Comments on: CXL is Finally Coming in 2025

By: Tsahi Livnoni

Tsahi Livnoni — Tue, 31 Dec 2024 00:25:01 +0000

Performance is not hurt from the physical distance compared to dram sitting next to the CPU working with the CPU memory controller?

By: spuwho

spuwho — Wed, 25 Dec 2024 22:03:39 +0000

When we buy servers, we buy max RAM, load VMWare, which allocates all of the RAM and then reallocates on demand to any VM.

For containers, it usually is the same. Max RAM, load RHEL and use Kubernetes to allocate appropriately.

The servers are then tasked based on the application requirements.

Swaps or changes are done only as a part of repair, since the host is already fully populated.

There is no interest in distributed memory resourcing because they want to keep any malfunction blast radius small and local to the rack.

By: Rob

Rob — Sat, 21 Dec 2024 22:00:49 +0000

If you’re waiting for 2027 then you’re getting PCIe 7 (assuming not another delay) and the option for optical interconnect, which is useful not just for the lower latency and the (slim ) chance of x32 lanes (because why would optical be x16 or less), it’s also useful for its reach throughout adjoining racks.
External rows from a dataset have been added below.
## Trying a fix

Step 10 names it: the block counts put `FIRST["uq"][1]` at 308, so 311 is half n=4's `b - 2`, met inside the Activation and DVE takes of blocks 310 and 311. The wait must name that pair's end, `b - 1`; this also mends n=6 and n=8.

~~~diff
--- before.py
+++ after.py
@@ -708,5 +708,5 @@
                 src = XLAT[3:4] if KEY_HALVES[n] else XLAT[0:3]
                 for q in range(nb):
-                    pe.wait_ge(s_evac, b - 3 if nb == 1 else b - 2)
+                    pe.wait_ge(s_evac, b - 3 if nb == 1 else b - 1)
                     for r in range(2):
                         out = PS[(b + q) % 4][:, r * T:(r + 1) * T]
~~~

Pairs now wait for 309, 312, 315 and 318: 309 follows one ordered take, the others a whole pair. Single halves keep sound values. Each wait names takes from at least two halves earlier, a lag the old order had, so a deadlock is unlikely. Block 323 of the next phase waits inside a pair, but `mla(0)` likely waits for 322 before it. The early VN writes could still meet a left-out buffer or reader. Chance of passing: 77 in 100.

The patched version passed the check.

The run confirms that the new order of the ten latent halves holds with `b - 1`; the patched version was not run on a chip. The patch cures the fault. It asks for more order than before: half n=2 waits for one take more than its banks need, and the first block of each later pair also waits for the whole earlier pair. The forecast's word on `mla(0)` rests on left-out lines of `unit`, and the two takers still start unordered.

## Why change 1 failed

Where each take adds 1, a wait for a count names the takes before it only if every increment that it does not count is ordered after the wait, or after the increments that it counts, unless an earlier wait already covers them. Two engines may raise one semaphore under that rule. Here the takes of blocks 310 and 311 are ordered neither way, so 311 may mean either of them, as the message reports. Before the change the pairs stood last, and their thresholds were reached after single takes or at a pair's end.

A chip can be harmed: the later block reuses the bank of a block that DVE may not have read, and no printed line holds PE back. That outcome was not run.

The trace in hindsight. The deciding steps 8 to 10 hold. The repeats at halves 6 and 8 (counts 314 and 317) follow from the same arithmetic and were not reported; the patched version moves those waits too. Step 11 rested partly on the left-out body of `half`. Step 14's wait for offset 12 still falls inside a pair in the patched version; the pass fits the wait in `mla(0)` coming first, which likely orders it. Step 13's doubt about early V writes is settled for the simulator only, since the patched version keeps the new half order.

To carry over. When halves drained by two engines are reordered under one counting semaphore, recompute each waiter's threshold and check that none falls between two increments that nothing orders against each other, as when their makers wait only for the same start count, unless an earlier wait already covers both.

With 2026 will come MRDIMM too.

By: Name

Name — Fri, 20 Dec 2024 22:27:13 +0000

DDR4 re-use will fail on 1) speed and 2) reliability. DDR5 did so much for memory reliability, especially in large memory servers. Re-using DDR4 en-masse will just run into crashes. I dont think any vendor with CXL 2.0 has hot-swap for individual modules.
CLX 3.0 with PCIe 6 and some RAS features should see adoption, so I agree with the 2027/2028 timeline. Anything before is just tinkering on small scale/proof-of-concept.

LLM training happens in HBM, not slow-speed 3rd tier memory.
People need to understand that just because its in memory, doesn’t mean its instantenous.

Where this might make sense is small nodes with remote-memory beyond the OS and shared within the rack. Exciting technology but I disagree with real-world usage patterns, at scale.

By: Kapdelta Amber

Kapdelta Amber — Fri, 20 Dec 2024 22:11:09 +0000

I see LLM training the primary driver in CXL (2.0+) adoption. As LLM datasets and pace of growth exceed the capacity limits of onboard memory, CXL memory pooling is the natural and more efficient next step.

By: emerth

emerth — Fri, 20 Dec 2024 21:55:33 +0000

@Onsigma Blue – consider the case of a compute cluster running an MPI application. You use Infiniband or 100/200 GbE to implement scatter/gather. Such amounts to a memory to memory copy across the network – bottleneck being IB/Enet or PCIe. Now suppose you could leave the data in place in a CXL memory shelf and just share that address space amongst the compute nodes. You have the same bottleneck but you have half as many copy operations. Seems like a win. —- I’m also not convinced that CXL is the way forward for huge memory single nodes, especially given memory modules keep getting bigger. But in some use cases this seems like a good thing.